Label-free OIRD detection of protein microarrays on high dielectric constant substrate with enhanced intrinsic sensitivity

Meng Li; Xiaoyi Li; Dandan Ji; Yuda Ren; Shiwu Qian; Wei Sun; Weihua Hu

doi:10.1016/j.talanta.2024.126201

Label-free OIRD detection of protein microarrays on high dielectric constant substrate with enhanced intrinsic sensitivity

Talanta. 2024 May 6:276:126201. doi: 10.1016/j.talanta.2024.126201. Online ahead of print.

Authors

Meng Li¹, Xiaoyi Li¹, Dandan Ji¹, Yuda Ren¹, Shiwu Qian¹, Wei Sun², Weihua Hu³

Affiliations

¹ Key Laboratory of Luminescence Analysis and Molecular Sensing (Southwest University), Ministry of Education, School of Materials and Energy, Southwest University, Chongqing 400715, China.
² Key Laboratory of Laser Technology and Optoelectronic Functional Materials of Hainan Province, Key Laboratory of Functional Materials and Photoelectrochemistry of Haikou, College of Chemistry and Chemical Engineering, Hainan Normal University, Haikou 571158, China. Electronic address: sunwei@hainnu.edu.cn.
³ Key Laboratory of Luminescence Analysis and Molecular Sensing (Southwest University), Ministry of Education, School of Materials and Energy, Southwest University, Chongqing 400715, China. Electronic address: whhu@swu.edu.cn.

PMID: 38718653
DOI: 10.1016/j.talanta.2024.126201

Abstract

Oblique-incidence reflectivity difference (OIRD) is a dielectric constant-sensitive technique and exhibits intriguing applications in label-free and high-throughput detection of protein microarrays.
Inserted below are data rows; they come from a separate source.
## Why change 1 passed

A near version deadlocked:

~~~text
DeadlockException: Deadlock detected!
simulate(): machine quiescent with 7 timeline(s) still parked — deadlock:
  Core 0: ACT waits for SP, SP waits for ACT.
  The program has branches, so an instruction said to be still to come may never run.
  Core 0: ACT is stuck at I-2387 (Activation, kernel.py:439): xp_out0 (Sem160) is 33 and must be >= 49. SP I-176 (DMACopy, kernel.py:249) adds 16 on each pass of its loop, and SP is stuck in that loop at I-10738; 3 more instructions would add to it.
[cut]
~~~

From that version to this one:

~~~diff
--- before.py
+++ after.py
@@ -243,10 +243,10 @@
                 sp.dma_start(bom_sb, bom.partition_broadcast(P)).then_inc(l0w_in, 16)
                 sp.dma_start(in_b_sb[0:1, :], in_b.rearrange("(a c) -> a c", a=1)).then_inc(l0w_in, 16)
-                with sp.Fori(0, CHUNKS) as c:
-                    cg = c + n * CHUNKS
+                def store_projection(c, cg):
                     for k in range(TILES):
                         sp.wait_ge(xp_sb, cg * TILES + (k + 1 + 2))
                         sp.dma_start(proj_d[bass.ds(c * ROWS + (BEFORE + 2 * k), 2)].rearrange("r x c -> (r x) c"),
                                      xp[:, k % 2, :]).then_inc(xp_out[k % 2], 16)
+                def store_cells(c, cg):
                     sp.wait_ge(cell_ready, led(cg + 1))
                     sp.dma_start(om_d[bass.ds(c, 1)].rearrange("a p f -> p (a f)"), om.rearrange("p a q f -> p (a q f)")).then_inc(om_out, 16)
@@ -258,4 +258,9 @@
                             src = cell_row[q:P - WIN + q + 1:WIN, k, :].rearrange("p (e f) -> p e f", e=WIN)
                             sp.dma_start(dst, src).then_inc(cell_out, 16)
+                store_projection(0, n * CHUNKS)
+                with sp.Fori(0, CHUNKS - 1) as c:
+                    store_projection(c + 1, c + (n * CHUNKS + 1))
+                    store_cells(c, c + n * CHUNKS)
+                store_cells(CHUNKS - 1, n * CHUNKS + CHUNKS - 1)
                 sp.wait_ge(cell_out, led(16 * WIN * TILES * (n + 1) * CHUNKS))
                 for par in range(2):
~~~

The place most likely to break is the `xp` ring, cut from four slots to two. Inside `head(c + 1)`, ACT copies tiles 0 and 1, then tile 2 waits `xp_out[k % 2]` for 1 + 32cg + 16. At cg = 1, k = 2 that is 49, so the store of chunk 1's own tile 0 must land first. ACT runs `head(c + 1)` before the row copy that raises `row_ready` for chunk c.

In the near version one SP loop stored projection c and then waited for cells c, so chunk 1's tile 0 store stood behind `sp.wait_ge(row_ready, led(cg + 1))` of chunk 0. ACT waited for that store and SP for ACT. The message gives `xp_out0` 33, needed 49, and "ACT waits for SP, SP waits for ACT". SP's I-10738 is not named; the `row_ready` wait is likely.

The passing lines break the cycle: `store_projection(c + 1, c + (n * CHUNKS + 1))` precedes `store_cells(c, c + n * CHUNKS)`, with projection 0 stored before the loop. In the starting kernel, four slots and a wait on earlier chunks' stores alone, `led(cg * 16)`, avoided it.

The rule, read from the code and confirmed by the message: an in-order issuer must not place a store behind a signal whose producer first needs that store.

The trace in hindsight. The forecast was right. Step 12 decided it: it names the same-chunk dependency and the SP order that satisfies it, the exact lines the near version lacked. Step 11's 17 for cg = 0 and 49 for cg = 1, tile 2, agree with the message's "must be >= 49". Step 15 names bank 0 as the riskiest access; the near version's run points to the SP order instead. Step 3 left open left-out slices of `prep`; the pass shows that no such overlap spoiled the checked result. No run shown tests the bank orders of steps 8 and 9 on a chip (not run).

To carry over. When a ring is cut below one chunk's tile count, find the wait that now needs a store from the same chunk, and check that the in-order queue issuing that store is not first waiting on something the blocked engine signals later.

With the outstanding advantage of being compatible with arbitrary substrates, however, the effect of the substrate, particularly its dielectric constant on the OIRD sensitivity has not been fully disclosed. In this paper, for the first time we investigated the dependence of OIRD sensitivity on the dielectric constant of the substrate under top-incident OIRD configuration by combining theoretical modeling and experimental evaluation. Optical modeling suggested that the higher dielectric constant substrate exhibits a higher intrinsic sensitivity. Experimentally, three substrates including glass, fluorine-doped tin oxide (FTO) and silicon (Si) with different dielectric constants were selected as microarray substrates and their detection performances were evaluated. In good agreement with the modeling, high dielectric constant Si-based microarray exhibited the highest sensitivity among three chips, reaching a detection limit of as low as 5 ng mL^-1 with streptavidin as the model target. Quantification of captured targets on three chips with on-chip enzyme-linked immunosorbent assay (ELISA) further confirmed that the enhanced performance originates from the high dielectric constant enhanced intrinsic OIRD sensitivity. This work thus provides a new way to OIRD-based label-free microarrays with improved sensitivity.

Keywords: Dielectric constant; Intrinsic sensitivity; OIRD; Protein microarray; Silicon substrate.